Monday, February 20, 2012

Why the hospital building boom?

Via Aaron Renn’s twitter (aka @Urbanophile), I see that the Chicago Tribune is reporting on Chicago’s hospital building boom:
Driven by the need to replace aging facilities, integrate new technology and equipment and, of course, fend off fierce competition, hospital systems spent more than $6.6 billion between April 2009 and April 2011 to build new facilities and update old ones, according to Illinois Hospital Association data scheduled to be released Monday.
This prompted me to do some research, and it turns out there are quite a few regions similarly extending itself in building additions or outright new hospitals—the Pittsburgh Tribune-Review reports that:
From 2008 through Nov. 1 [2011], U.S. hospitals borrowed $144 billion through public bond issues for construction, refinancing, equipment and other expenses, the Tribune-Review found as part of a yearlong investigation into the rising cost of health care.
The questions that occur are: why? and, is this a good thing?

The “why” part appears to be attributable to “gaining market share.” Let’s run through the reasons mentioned in the Chicago Tribune article. Technologically, updating things seems to be a reasonable idea which is hard to assess from this angle. The “age” idea mentioned in the Chicago Tribune can be looked at skeptically, from the facts stated in their own article—the 2007 median age of an Illinois hospital was 10.55 years versus the national median of 9.77. One doubts the road to hospital obsolescence is measured by .8 years (or that somehow that substantial a percentage of the nation’s hospitals should be updated).

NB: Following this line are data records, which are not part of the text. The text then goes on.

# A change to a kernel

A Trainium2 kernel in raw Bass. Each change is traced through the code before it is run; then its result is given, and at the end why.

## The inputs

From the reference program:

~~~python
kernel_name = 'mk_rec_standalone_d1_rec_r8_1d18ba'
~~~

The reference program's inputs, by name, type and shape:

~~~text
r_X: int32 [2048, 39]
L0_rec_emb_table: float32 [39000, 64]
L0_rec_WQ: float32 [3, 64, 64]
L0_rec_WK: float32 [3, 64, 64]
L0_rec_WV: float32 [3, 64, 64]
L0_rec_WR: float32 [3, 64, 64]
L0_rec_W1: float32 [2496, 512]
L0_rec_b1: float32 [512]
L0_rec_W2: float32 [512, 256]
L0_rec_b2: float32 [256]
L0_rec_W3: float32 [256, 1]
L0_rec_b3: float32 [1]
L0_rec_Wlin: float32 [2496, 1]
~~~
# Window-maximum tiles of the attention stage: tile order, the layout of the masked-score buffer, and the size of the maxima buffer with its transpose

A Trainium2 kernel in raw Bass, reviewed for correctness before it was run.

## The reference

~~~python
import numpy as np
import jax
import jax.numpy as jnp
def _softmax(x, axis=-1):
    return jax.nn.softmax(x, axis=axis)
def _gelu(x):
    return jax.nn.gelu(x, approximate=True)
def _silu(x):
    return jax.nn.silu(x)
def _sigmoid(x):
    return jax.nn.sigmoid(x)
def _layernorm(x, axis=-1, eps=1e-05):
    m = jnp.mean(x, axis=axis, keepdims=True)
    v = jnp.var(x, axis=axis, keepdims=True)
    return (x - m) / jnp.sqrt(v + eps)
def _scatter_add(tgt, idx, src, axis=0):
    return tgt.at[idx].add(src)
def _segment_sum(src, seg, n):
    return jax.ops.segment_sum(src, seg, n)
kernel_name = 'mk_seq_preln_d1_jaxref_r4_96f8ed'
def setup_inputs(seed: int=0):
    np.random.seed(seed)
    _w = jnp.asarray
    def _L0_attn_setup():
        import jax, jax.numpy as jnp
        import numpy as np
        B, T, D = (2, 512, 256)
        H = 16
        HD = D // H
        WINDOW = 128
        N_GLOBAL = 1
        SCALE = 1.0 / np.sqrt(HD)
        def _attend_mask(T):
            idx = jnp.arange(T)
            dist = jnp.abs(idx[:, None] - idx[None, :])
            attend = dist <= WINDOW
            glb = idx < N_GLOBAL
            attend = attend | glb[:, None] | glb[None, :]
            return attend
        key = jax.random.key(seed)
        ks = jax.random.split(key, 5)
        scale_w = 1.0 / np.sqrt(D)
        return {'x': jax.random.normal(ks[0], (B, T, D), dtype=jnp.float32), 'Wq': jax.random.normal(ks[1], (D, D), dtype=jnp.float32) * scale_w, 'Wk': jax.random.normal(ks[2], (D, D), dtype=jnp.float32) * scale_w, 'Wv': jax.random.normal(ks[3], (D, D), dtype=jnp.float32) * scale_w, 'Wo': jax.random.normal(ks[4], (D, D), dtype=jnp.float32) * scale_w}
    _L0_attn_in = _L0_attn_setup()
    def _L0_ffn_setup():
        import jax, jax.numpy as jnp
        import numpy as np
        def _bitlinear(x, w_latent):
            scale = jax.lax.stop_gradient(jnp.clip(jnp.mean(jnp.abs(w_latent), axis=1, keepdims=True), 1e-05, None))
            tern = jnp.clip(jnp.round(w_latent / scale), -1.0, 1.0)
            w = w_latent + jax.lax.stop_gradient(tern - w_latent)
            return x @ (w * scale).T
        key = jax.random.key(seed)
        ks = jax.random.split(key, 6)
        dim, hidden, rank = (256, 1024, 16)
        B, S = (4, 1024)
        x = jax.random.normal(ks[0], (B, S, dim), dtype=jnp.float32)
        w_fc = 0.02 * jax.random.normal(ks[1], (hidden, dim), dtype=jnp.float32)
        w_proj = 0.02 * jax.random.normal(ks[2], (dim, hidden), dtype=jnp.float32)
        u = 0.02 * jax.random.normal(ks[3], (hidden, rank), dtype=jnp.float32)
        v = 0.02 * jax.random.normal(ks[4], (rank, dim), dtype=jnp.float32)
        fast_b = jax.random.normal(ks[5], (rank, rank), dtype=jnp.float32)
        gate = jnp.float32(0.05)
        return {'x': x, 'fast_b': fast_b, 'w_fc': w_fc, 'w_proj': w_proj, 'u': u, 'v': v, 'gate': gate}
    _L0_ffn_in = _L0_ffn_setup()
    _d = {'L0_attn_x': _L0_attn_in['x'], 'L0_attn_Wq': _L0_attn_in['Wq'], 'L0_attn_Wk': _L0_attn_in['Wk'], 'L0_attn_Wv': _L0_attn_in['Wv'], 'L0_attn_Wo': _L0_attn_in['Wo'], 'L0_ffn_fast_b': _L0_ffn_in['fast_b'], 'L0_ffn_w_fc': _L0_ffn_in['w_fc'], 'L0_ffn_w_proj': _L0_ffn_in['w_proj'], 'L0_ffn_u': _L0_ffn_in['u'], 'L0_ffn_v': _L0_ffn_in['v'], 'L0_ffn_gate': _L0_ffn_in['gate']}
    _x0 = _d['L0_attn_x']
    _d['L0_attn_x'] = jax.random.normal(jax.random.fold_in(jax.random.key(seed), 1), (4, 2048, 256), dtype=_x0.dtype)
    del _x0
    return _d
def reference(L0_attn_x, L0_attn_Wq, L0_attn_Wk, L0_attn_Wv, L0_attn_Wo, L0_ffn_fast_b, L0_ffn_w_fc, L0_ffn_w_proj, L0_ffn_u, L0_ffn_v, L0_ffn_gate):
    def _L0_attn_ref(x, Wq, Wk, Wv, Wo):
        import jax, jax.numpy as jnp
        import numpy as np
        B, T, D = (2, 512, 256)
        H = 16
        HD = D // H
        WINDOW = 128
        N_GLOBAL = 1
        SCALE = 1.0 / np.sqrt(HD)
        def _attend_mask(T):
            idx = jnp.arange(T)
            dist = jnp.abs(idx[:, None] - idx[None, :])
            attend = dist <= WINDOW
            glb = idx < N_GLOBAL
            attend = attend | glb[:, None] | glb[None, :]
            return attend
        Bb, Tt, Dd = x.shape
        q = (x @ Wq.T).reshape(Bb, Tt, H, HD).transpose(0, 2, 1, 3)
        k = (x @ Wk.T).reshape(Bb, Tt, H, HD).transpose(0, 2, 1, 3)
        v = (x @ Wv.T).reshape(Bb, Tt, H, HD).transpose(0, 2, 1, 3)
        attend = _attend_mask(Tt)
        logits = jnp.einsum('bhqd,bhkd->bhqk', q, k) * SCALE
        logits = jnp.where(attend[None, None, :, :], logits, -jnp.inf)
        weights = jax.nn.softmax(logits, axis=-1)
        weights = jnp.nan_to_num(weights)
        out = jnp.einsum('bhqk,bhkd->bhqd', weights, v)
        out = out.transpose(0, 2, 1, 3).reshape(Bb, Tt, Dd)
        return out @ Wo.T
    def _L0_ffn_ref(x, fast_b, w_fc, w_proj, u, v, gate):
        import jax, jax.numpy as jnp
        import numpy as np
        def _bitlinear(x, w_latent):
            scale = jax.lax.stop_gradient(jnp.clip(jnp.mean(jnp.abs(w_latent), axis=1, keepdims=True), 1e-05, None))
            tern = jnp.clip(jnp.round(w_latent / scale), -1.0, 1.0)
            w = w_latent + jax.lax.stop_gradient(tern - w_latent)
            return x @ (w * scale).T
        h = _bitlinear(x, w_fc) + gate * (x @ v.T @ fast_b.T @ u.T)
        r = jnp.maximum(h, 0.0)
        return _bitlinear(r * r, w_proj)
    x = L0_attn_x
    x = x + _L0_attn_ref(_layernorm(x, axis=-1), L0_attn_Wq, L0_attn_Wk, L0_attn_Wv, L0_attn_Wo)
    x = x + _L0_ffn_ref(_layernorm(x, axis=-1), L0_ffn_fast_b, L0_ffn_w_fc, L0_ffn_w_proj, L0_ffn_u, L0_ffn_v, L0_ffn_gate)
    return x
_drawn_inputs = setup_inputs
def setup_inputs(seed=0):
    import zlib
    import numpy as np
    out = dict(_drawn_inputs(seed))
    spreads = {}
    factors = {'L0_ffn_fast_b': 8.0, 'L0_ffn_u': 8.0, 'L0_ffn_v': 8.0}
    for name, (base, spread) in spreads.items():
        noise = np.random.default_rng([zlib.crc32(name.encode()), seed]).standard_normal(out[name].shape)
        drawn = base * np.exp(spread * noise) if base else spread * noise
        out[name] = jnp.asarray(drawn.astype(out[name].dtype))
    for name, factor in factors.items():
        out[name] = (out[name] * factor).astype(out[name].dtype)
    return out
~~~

There’s an emphasis throughout both articles on providing amenities—the hospitals in Chicago will apparently feature “luxury finishes” i.e. flat-screen TVs and “other hotel-like amenities.” Apparently, also, a hospital in Western Pennsylvania brought in a consultant from the Ritz-Carlton, which should put in context the sort of thing you’re looking at. They probably aren’t alone in this—a recent New York Times article talked about New York area’s hospitals’ efforts to add luxe features to entice rich people (who would then cross-subsidize the hoi polloi’s care)—but it is it worth it? I don’t want to convey the idea that it’s all frivolity—this WSJ article about the challenges of cooking food for the sick or recovering is worth a read—but it’s hard to avoid agreeing with the conclusion of the Tribune article (“Does every patient really need a 40-inch TV in their room?). If it’s not to improve care, what is it? Attracting patients away from other hospitals, presumably, in a way that probably won’t help the bottom line in the long run. (Though this article speculates that gaming patient satisfaction surveys that the government will be using in the future is another possibility; ultimately it’s the same thing, though.)

One of the striking facts in the Pittsburgh Tribune-Review article is that hospital capacity has dropped by 250,000 beds since 1990…but occupancy is holding steady at around 70%. This despite substantial population growth and significant demographic changes. Do hospitals expect additional demand? No argument in either article is made for that, and given the preceding factoid, it’s hard to bank on one either. So it would seem to be a market share play, and with such a large percentage of Chicago-area hospitals spending money at the same time, it looks likely that they’re moving to a lose-lose equilibrium for everyone, at least in that market. (If everyone builds, everyone raises prices and passes on the price increase at the very least.)

A worse case scenario is that the debt loads incurred by capital expansion ends up causing big problems for some of these hospital systems. The worst case scenario, from the perspective of those expanding hospitals, is changes in the health care system. Given all the noise about the subject, it’s not hard to envision cuts in the Medicare system, whether as a result from a penny-pinching Congress or from the hope of doing care better and cheaper. The latter must seem particularly fearful, because a large portion of the health care efforts look specifically aimed at reducing hospital utilization. Reducing infections and hospital readmissions? Obvious. An emphasis on primary care? Again, more care outside the hospital. Do you believe in retail clinics and urgent care clinics? Again, often outside the hospital. A move away from fee-for-service and towards some other payment system? Less health care consumption—which one presumes means a decline for hospital use.

Given the extent of debt, construction, and the size of the hospital footprints in local economies, these hospital leaders are making big bets on something approximating business as usual in health care. One hopes they aren’t successful, though the price of failure looks high also.